Kevlar został przez przypadek wynaleziony w laboratoriach firmy DuPont. Polimer jest dziełem amerykańskiej chemiczki polskiego pochodzenia – Stephanie Kwolek. Dzisiaj, aramid jest jednym z najważniejszych i najbardziej rozpoznawalnych włókien sztucznych, jakie kiedykolwiek otrzymano. Opatentowany w 1974 roku materiał wykorzystywany jest obecnie w postaci włókien i mat w produkcji wielu przedmiotów, w tym m.in. hełmów ochronnych, kamizelek kuloodpornych czy nart.
Kevlar jest lekki (ponad 5 razy lżejszy od stali) i zachowuje swoje właściwości w zakresie temperatur od -200°C do 245°C. Nie przewodzi prądu elektrycznego i charakteryzuje go niska przewodność cieplna. Przy zetknięciu z ogniem Kevlar nie topi się i nie kapie, ale ulega rozkładowi do temperatury około 500°C, bez wydzielania substancji toksycznych.

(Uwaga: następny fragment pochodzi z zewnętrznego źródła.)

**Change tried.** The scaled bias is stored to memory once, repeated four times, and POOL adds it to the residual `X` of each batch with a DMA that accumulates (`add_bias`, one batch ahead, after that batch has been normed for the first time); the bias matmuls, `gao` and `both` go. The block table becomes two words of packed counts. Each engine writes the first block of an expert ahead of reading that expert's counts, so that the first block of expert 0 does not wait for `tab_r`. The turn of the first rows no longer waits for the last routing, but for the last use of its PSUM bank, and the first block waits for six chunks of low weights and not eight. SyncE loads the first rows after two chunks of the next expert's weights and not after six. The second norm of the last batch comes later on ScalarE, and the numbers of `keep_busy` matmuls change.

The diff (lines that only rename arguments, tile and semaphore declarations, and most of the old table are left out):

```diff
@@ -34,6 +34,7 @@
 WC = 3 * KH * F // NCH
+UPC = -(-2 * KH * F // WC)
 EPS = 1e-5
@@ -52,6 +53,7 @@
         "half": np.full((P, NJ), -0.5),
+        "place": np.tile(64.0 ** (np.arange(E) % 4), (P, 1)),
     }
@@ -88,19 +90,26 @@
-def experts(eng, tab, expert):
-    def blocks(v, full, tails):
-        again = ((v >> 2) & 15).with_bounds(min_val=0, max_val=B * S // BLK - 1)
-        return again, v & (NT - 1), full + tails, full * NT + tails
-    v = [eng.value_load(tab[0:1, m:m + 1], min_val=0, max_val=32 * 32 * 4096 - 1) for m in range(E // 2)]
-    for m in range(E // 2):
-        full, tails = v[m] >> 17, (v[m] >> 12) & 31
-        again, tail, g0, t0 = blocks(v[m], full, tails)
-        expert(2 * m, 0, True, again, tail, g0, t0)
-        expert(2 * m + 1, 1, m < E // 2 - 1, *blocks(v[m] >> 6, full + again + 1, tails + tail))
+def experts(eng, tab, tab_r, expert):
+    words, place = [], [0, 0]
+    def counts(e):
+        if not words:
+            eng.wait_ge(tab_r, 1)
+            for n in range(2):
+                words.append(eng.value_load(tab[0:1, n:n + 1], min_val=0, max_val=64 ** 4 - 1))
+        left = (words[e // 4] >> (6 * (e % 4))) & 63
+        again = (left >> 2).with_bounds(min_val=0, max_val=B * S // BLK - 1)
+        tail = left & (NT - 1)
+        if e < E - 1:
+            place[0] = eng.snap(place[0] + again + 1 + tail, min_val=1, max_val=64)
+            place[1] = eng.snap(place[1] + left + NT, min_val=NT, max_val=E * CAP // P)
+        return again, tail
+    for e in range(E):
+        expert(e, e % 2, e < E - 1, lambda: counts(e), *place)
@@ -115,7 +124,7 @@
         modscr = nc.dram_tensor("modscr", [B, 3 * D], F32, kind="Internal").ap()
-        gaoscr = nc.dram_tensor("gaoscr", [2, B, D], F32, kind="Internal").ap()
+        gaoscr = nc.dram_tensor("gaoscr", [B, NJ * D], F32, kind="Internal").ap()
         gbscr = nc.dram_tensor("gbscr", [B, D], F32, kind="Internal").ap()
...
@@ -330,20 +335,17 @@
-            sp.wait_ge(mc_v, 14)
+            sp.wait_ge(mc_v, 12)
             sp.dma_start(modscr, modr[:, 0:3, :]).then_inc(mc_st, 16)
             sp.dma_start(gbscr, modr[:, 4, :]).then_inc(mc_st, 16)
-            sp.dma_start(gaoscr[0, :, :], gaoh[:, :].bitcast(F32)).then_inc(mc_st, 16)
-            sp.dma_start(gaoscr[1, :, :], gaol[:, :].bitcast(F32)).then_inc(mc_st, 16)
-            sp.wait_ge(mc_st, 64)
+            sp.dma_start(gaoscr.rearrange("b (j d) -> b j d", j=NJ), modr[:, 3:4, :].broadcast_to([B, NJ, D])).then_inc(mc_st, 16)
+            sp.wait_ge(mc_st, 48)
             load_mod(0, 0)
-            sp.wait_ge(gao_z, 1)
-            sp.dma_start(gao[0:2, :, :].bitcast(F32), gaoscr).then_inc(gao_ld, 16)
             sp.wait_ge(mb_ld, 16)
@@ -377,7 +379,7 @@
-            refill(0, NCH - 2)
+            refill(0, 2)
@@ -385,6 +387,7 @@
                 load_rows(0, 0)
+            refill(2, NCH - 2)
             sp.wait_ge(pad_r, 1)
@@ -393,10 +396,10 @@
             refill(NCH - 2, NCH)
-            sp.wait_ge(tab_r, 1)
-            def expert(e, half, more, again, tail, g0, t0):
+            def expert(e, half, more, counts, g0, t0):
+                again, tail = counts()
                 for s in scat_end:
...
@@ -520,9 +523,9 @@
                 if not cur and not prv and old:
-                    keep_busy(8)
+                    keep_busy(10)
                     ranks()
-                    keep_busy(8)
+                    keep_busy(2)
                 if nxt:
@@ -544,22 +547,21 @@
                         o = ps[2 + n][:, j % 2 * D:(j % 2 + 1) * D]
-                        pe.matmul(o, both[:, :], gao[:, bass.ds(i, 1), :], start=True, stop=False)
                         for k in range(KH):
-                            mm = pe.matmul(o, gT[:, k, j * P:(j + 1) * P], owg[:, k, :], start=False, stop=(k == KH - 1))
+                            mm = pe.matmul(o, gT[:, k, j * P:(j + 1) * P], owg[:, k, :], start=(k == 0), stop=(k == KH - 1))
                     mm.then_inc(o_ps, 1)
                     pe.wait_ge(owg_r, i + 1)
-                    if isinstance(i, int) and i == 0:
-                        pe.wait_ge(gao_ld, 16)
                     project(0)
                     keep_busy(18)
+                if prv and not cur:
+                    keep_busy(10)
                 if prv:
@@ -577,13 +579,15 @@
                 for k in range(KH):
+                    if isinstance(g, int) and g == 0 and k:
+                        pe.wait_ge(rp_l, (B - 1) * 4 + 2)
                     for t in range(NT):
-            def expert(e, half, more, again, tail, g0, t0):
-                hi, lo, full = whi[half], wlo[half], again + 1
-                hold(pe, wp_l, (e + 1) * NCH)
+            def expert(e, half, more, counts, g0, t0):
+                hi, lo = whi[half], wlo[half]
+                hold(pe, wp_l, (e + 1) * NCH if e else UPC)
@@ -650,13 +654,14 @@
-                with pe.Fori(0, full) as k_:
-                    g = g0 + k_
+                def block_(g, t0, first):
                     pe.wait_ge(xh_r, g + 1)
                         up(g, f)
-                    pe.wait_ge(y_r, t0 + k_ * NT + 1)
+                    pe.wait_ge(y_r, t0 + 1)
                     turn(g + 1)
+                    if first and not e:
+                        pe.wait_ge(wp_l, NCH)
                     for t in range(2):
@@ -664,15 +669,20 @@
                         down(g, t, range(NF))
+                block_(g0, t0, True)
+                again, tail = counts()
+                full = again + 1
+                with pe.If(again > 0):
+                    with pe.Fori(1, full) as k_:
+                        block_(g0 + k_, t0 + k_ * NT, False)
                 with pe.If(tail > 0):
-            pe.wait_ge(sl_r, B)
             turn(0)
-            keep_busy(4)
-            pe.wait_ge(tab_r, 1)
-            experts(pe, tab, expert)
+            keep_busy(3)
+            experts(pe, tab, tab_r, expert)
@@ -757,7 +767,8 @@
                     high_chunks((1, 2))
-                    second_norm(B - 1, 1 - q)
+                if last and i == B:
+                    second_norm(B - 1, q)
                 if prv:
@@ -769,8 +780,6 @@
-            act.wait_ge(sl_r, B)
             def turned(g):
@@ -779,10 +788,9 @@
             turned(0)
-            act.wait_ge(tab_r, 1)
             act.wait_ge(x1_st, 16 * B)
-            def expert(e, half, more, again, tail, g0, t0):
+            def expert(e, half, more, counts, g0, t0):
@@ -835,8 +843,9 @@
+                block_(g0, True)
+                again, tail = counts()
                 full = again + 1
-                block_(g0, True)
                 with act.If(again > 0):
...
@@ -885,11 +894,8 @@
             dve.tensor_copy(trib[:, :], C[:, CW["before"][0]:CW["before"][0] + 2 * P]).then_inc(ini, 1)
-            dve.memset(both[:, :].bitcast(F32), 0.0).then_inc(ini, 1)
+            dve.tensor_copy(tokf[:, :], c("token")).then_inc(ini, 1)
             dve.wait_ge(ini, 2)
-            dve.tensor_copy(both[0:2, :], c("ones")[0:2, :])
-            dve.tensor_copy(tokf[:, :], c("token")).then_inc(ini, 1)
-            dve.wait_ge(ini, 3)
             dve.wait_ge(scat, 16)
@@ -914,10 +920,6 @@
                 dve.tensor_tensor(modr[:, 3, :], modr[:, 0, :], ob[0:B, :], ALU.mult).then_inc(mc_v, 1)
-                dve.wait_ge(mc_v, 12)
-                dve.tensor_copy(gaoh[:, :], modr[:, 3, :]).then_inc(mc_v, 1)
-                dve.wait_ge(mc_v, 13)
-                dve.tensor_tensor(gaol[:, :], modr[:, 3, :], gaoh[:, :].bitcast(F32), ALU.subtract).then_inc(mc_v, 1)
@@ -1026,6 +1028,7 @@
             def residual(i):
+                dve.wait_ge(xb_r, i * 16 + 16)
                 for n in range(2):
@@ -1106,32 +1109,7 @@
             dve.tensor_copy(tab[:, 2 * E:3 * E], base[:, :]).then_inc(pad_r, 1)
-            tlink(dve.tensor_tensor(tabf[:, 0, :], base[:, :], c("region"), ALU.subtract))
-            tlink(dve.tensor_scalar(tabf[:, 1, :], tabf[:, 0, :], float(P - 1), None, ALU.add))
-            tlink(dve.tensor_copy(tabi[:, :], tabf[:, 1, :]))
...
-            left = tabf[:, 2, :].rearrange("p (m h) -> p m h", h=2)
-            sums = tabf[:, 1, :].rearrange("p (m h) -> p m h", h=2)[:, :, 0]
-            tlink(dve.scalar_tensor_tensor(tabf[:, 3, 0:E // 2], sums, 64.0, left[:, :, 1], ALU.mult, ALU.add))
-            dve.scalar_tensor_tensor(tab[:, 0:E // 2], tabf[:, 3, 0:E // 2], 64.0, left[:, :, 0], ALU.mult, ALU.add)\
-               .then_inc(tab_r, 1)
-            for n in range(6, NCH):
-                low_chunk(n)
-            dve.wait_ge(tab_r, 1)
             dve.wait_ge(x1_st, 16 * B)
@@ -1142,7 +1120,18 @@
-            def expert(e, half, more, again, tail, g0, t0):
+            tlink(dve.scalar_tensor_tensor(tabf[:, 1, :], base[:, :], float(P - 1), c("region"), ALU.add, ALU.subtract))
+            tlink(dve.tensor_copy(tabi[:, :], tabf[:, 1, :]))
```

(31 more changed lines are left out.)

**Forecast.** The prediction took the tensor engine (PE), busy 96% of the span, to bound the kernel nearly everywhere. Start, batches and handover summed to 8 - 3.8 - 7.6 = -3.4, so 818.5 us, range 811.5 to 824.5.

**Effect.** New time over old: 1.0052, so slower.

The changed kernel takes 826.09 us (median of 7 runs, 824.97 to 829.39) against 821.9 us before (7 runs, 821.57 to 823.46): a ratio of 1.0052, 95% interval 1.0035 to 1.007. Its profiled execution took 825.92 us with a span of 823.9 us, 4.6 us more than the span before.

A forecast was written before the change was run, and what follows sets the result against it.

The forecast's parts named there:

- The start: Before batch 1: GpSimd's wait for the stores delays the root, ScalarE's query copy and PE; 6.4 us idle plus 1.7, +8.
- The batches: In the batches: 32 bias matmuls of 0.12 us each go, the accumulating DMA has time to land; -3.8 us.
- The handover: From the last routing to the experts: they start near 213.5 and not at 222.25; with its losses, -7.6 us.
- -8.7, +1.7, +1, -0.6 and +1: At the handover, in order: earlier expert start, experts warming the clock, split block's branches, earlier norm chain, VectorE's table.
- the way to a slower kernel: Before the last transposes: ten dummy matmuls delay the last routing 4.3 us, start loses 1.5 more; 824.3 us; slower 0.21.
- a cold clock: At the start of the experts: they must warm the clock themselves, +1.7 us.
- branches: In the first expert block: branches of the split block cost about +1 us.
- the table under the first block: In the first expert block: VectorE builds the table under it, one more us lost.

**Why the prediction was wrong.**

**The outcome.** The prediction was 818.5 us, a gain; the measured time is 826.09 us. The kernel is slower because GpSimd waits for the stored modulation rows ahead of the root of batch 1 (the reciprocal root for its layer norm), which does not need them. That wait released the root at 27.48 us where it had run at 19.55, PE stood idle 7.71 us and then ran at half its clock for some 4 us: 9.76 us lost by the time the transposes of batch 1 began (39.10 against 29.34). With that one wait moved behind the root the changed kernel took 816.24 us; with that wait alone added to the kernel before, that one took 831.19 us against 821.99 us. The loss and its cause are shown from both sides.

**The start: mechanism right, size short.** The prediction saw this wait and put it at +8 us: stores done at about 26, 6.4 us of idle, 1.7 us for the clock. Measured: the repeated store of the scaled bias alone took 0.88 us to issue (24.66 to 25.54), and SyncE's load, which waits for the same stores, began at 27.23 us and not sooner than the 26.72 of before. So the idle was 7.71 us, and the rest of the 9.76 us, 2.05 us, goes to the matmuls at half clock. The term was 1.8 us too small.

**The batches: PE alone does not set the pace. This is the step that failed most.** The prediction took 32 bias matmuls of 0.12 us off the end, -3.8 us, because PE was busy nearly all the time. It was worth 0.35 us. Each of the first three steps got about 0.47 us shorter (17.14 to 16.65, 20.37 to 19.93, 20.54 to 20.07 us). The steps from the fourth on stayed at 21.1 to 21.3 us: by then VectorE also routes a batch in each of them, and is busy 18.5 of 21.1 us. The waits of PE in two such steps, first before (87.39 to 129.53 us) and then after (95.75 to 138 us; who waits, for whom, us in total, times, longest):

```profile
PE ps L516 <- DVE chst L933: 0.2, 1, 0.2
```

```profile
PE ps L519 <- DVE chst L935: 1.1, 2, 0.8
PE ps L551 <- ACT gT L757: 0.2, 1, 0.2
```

Włókna ulegają degradacji na skutek działania promieni ultrafioletowych, które są składnikiem promieniowania słonecznego. Dlatego są rzadko stosowane na zewnątrz bez osłony przed działaniem promieni słonecznych. Ma również tendencje do wchłaniania wilgoci.
Ubranie specjalne FHR 008 MAX PL polskiego producenta Brandbull / KZPT są świetnym przykładem zastosowania włókien aramidowych i wzmocnienia newralgicznych punktów kurtki i spodni kevlarem. Tkanina zewnętrzna to:
75% Meta-aramid,
23% Para-aramid,
2% Włókna antystatyczne
Taka tkanina przeszła pozytywnie po 20 cyklach prania testy na:
-ograniczone rozprzestrzenianie płomienia,
-rozciąganie po działaniu promieniowania cieplnego,
- rozciąganie,
- rozdzieranie,
- niezwilżalność ciekłych substancji chemicznych.
Na łokciach i kolanach zastosowano dodatkowe wzmocnienia 100% Kevlar chroniące stawy łokciowe i kolanowe wraz z wkładami amortyzującymi nacisk. Dolne krawędzie mankietów i nogawek oraz pionowe szwy w dolnej części nogawek po wewnętrznej stronie również zostały wykończone lamówką 100% Kevlar. Patki kieszeni wykończone uchwytami 100% Kevlar.